After the Winter 2017 resignations of former SSMU president Ben Ger and former vice-president (VP) external David Aird for gendered and sexualized violence respectively, current VP Finance Arisha Khan recognized the importance of a whistleblowing policy within SSMU.
“I’d like to see a [safe disclosures] policy that broadly makes SSMU more accountable to its constituents,” Khan said. “[The policy would] ultimately act as a deterrent to deleterious actions and provide a safe and effective mechanism to students wishing to make a disclosure.”
The Community Disclosure Network (CDN), a group which formed to bring to light Aird’s alleged sexualized violence, reiterated the importance of such policies in an email to The McGill Tribune.
“Protection for those who decide to come forward is obviously incredibly important,” the CDN member, who chose to remain anonymous, wrote. “One way to ensure this is to enshrine specific procedures for protecting those who come forward in a policy.”
In Khan’s research of whistleblowing policies at other universities, she identified several student unions that have them, including the University of Nottingham Students’ Union and Bath Spa University in the United Kingdom.
“A lot of schools have whistleblowing policies that cover student unions and associations,” Khan said. “A lot of schools in the U.K. actually have their own whistleblowing policies [for student unions and associations], and they’ll have staff to help facilitate the process.”
While PGSS also lacks a formal whistleblowing policy, the Society has informal networks for aiding students. Newly-elected Secretary-General Maria Tippler elaborated in an email to the Tribune on her work in this realm when she served as PGSS Student Support Commissioner earlier this year.

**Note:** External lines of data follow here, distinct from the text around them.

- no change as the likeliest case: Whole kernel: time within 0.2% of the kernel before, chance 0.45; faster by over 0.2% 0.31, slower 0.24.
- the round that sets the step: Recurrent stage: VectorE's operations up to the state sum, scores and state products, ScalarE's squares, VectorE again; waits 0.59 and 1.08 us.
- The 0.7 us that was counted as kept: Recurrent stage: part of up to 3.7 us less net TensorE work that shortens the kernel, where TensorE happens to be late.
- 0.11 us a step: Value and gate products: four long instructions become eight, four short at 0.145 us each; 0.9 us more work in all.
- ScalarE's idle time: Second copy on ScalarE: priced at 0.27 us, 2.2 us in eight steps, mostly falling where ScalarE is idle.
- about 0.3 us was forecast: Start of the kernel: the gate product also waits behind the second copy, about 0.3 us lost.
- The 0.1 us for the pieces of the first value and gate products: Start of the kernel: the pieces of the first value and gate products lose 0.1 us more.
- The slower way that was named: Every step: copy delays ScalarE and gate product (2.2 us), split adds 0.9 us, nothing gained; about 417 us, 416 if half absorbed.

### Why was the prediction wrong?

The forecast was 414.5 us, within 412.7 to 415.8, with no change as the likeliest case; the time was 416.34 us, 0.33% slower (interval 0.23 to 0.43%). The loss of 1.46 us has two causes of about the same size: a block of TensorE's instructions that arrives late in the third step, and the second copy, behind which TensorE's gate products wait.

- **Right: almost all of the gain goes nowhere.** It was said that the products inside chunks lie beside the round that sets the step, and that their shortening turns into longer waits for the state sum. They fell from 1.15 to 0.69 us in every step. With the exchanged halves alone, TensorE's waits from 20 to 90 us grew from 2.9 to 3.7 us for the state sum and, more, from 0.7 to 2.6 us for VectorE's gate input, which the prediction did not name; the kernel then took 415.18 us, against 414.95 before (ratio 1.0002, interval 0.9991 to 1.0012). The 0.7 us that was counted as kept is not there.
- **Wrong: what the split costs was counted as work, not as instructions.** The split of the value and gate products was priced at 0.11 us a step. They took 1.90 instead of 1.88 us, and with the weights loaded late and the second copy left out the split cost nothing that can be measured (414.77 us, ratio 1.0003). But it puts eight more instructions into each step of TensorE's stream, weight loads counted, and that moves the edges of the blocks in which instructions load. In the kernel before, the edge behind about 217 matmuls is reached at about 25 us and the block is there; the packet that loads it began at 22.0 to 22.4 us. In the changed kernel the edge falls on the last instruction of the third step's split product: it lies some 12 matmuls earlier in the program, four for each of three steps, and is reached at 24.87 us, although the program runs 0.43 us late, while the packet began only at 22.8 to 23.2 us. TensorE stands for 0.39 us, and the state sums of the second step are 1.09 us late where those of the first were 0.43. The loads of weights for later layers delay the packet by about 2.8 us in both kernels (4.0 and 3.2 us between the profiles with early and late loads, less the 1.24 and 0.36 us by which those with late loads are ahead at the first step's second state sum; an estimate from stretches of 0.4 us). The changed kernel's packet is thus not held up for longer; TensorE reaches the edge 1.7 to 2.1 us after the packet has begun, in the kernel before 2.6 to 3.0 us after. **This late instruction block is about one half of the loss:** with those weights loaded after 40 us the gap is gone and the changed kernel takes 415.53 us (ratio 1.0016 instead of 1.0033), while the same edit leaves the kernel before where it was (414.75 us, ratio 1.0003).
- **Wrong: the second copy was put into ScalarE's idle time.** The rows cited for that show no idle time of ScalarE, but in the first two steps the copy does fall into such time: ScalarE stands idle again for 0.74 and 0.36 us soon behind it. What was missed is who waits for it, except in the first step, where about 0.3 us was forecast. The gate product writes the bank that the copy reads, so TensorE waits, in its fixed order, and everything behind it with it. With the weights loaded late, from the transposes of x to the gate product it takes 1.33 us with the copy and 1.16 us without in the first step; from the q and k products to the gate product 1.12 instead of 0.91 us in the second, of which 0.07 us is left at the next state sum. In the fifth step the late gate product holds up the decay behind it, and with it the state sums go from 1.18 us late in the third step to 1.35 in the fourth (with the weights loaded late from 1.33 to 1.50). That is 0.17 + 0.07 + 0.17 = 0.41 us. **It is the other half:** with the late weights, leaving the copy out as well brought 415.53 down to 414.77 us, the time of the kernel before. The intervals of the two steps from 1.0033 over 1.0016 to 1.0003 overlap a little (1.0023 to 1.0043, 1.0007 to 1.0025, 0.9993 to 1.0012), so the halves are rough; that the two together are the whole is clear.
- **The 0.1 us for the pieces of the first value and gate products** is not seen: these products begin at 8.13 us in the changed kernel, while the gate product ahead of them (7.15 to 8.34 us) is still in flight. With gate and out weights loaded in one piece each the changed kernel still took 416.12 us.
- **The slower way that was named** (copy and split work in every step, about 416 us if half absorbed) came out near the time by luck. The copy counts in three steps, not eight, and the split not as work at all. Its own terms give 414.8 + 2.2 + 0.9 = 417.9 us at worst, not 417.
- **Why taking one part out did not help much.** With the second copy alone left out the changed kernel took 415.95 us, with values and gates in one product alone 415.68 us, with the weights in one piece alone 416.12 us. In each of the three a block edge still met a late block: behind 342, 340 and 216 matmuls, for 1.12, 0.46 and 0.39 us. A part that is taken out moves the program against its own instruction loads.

“I individually informed members [who ask for assistance] of their rights according to McGill’s charters, policies and regulations and what may be the implications of the resources they could potentially take,” Tippler wrote. “If a member is certain they wish to formally follow a procedure, I would provide them with pertinent resources, all available information, [and] the official PDF of [McGill University’s Safe Disclosures] policy.”
PGSS Equity Commissioner Emil Briones also acknowledged the importance of a survivor-focused approach to handling disclosures.
“Embedded in my work as Equity Commissioner is continuously striving to have a nuanced understanding of the power dynamics and social relations embedded in the activities of PGSS and by extension McGill,” Briones wrote in an email to the Tribune. “To be survivor-centered […] is fundamental in doing equity and anti-oppression work. And to be survivor-centered is to honour [the survivor’s] disclosure, treat it with discretion, and follow their lead.”
The forthcoming SSMU Gendered and Sexualized Violence Policy and the National Our Turn Action Plan both recognize the importance of maintaining the safety of those who disclose. Our Turn’s Action Plan is a commitment from 20 student unions, including SSMU, to implement a strategy to address rape culture on university campuses. In liaising with Our Turn, SSMU VP External Connor Spencer recommended that the Action Plan include a section on disclosures.
“[Safe disclosures] fit into the larger discourse of what […] pro-survivor policy work looks like […] and that was my personal contribution to Our Turn. I asked them to add that,” Spencer said. “Often, what stops people from coming forward is the worry of ‘Oh an article is going to get put out,’ and deal with everyone knowing and not being able to deal with [reporting] quietly.”
SSMU President Muna Tojiboeva agrees that a policy that addresses safe disclosures is essential to fostering positive relations with the student body.
“I think that a [safe disclosure policy] is a very important step moving forward,” Tojiboeva said. “If students don’t feel safe disclosing, that’s reflective of the relationship between SSMU and students.”